パターン | Cloud Run timeout | sleep時間 | 結果 |
---|---|---|---|
パターン1 | 1200sec | 600sec | デプロイ前のリビジョンのExpressにてレスポンス処理完了のログが出力された レスポンス返却直後にすぐに古いリビジョンのコンテナインスタンスに対してSIGTERMが送られた |
パターン2 | 3600sec | 3599sec | デプロイ前のリビジョンのExpressにてレスポンス処理完了のログが出力された レスポンス返却直後にすぐに古いリビジョンのコンテナインスタンスに対してSIGTERMが送られた |
パターン3 | 3600sec | 10800sec | 3600sec後に504が返却された 同時に古いリビジョンのコンテナインスタンスにSIGTERMが送られた |
パターン4 | 30sec | 60sec | 30sec後に504が返される。この時点ではSIGTERMが発生せず、60sec経過後にデプロイ前のリビジョンのExpressにてレスポンス処理完了のログが出力された 504発生から約1分半後にコンテナインスタンスにSIGTERMが送られた |
timeout に収まる範囲内では古いリビジョンで処理が継続され、レスポンス処理が終わったタイミングで古いリビジョンのコンテナインスタンスは停止されました。 timeoutを超えるような処理の場合は、レスポンス処理が継続中であっても古いリビジョンのコンテナインスタンスは停止されました。
基本的にはtimeoutに収まる範囲であれば、デプロイによってリクエスト処理中のコンテナインスタンスが急に停止されることはなく、ユーザーには配慮されているようです。
おわりに
いかがでしたでしょうか。
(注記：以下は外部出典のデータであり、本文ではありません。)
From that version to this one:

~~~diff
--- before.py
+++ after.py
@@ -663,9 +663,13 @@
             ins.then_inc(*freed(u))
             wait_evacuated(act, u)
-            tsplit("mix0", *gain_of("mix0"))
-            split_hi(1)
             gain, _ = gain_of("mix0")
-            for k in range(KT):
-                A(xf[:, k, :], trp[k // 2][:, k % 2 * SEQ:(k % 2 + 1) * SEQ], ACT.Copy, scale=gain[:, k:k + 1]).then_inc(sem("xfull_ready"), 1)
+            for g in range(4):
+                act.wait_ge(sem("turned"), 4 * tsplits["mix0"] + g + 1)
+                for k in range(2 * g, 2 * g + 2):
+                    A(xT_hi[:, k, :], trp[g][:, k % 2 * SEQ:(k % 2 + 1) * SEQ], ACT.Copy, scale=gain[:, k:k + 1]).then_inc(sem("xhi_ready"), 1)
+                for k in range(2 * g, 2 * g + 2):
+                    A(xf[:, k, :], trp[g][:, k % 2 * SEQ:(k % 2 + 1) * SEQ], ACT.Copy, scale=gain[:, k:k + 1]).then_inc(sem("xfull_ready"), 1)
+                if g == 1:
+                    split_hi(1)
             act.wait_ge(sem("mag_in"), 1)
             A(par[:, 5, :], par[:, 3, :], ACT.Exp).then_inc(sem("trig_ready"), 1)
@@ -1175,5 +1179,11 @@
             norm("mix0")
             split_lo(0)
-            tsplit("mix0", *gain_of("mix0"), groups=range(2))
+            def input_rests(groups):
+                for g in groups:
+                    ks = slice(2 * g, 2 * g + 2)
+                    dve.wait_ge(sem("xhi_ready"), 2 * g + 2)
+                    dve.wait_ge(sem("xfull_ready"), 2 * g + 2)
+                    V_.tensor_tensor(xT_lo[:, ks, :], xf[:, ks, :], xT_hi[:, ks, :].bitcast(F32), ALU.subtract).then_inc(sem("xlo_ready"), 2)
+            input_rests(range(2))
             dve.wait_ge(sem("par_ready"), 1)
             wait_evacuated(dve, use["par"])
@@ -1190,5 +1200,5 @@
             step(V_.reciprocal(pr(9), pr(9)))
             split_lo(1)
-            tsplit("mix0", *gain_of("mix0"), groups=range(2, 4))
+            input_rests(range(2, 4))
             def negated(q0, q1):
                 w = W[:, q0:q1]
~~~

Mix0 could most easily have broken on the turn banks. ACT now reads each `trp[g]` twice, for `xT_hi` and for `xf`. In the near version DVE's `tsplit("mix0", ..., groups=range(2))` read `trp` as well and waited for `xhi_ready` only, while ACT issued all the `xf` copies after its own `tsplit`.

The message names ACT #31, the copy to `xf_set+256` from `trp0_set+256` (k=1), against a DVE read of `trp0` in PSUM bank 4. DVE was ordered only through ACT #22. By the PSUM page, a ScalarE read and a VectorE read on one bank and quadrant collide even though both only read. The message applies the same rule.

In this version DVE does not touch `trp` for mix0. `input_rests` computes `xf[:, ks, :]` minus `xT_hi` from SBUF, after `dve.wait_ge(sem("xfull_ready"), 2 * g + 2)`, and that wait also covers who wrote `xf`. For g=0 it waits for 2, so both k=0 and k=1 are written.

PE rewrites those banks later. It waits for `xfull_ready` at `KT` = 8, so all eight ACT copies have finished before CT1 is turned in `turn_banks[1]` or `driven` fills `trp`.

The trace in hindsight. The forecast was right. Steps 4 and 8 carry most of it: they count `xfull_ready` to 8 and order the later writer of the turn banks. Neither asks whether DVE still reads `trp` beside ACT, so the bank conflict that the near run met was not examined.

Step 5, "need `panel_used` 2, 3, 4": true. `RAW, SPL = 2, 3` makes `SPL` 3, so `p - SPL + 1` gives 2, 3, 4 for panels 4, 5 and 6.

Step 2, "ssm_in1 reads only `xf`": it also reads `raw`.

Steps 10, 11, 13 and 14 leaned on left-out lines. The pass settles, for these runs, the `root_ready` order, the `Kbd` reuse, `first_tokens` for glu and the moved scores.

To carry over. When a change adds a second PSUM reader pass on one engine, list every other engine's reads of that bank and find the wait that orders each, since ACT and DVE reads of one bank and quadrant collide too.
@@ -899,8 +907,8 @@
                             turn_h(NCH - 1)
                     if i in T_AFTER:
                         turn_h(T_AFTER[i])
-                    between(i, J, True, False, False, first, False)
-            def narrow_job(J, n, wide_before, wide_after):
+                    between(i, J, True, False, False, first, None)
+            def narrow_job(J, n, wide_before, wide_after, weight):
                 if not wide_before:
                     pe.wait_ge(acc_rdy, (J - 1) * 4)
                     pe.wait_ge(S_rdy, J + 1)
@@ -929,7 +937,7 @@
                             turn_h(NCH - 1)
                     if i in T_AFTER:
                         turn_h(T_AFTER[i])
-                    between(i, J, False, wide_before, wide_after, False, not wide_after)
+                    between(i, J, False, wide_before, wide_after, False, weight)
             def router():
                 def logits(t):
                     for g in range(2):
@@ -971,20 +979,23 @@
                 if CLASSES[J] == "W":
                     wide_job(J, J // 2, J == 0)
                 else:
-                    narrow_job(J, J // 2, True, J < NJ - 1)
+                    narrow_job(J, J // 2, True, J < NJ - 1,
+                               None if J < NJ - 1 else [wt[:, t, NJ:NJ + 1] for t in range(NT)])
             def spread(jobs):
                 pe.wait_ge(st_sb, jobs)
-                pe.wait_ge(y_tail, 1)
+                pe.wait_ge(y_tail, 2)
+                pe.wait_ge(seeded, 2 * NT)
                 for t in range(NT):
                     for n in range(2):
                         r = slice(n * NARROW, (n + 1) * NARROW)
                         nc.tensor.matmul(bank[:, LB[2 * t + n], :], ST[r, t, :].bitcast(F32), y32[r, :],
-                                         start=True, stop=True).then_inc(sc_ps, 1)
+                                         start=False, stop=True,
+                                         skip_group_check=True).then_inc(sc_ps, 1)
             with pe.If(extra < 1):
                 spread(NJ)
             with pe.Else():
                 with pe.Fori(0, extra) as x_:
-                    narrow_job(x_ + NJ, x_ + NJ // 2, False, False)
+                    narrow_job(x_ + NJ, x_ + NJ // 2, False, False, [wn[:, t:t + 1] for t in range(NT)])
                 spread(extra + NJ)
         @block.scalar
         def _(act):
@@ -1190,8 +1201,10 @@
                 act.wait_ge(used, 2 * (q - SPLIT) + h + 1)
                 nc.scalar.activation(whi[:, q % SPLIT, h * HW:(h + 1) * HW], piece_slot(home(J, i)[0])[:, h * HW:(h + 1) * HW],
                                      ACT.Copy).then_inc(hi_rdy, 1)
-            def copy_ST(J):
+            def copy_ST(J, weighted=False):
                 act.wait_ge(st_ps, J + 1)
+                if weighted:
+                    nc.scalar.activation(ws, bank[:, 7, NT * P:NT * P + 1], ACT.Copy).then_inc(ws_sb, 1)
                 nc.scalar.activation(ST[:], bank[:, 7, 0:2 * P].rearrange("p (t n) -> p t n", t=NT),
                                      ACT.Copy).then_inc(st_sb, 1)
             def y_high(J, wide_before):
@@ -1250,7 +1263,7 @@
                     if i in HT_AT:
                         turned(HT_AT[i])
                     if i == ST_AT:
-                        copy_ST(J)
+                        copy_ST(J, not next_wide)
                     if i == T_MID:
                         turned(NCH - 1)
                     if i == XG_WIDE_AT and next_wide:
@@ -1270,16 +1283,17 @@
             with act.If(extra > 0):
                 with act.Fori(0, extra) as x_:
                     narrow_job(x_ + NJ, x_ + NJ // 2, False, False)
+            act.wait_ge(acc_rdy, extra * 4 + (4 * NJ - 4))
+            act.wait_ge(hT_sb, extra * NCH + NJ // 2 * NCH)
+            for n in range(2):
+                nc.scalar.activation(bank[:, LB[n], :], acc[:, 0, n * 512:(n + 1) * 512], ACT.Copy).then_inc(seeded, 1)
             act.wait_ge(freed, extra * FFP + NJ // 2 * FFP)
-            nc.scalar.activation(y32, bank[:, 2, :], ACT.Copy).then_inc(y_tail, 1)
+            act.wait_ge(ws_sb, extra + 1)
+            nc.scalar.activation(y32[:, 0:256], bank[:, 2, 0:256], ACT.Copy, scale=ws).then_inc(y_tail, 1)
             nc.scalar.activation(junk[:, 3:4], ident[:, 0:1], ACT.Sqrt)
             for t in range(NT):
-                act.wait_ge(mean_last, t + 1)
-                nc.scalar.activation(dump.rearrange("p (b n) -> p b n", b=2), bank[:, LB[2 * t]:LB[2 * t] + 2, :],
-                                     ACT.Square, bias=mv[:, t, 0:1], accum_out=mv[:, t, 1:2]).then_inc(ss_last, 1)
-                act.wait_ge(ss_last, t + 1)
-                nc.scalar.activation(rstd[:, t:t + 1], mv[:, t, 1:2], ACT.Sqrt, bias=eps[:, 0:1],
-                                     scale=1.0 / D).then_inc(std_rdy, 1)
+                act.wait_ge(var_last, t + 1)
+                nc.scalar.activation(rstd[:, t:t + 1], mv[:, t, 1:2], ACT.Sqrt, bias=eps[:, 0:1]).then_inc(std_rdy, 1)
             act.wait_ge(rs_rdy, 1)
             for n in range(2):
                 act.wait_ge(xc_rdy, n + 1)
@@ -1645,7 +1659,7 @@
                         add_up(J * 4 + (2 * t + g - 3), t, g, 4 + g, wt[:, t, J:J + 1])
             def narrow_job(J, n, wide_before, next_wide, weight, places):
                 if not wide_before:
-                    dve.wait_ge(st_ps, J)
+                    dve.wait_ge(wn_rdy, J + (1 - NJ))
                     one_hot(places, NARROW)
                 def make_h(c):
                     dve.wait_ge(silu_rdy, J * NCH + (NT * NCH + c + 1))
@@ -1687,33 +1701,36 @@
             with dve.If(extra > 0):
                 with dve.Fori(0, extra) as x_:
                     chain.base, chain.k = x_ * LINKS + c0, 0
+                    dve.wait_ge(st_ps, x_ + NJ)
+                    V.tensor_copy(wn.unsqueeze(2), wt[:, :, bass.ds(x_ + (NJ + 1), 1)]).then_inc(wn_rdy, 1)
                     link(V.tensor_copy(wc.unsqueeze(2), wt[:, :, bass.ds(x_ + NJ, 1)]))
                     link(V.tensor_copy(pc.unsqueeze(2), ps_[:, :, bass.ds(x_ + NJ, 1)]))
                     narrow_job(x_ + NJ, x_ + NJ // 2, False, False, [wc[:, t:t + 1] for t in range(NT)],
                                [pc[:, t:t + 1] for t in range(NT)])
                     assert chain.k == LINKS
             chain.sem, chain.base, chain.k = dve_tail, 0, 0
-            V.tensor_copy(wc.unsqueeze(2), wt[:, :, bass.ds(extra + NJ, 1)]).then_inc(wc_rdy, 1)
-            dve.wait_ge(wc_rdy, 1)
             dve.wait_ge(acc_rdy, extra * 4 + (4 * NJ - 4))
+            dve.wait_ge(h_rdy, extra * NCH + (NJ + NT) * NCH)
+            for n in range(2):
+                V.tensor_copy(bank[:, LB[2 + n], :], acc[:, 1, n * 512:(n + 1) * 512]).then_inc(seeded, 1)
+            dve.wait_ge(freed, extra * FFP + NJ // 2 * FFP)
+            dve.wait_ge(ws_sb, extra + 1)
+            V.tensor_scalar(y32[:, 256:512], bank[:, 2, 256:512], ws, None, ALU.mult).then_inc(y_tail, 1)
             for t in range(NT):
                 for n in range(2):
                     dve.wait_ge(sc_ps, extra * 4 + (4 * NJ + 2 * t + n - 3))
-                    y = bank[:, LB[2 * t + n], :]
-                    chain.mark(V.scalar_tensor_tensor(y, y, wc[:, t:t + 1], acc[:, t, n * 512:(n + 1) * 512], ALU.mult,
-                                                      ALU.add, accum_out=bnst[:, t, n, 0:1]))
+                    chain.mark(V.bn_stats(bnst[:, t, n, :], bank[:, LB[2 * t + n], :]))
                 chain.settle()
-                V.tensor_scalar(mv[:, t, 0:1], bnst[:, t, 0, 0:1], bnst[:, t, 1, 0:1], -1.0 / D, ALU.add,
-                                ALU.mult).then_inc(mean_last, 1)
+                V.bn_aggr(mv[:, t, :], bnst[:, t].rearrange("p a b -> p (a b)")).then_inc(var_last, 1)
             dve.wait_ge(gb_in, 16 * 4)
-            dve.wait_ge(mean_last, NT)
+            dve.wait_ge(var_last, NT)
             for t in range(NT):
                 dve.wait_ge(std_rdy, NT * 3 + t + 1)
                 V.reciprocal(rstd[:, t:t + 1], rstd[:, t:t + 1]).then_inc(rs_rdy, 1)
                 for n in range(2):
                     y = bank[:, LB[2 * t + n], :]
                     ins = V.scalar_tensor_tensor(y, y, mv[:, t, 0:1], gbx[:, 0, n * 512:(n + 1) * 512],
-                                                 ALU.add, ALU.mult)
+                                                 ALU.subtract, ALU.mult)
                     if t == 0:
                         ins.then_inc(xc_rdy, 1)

記事に示した製品の挙動は、ドキュメントを読むことである程度把握できると思います。しかし、実際にいくつかのケースを想定し、他製品と比べながら動作検証を行うことで、知識として定着することもあるかと思います。
個人的にはCloud RunのベースはKnativeとのことなので、(Cloud Runが全くKnativeと同一であるとは言えないですが) 今回調べた挙動についてより追求するならば、Knativeにも興味が湧いてきました。
日々の開発、運用に追われつつもこのような検証は少しずつ行なっていきたいと思います。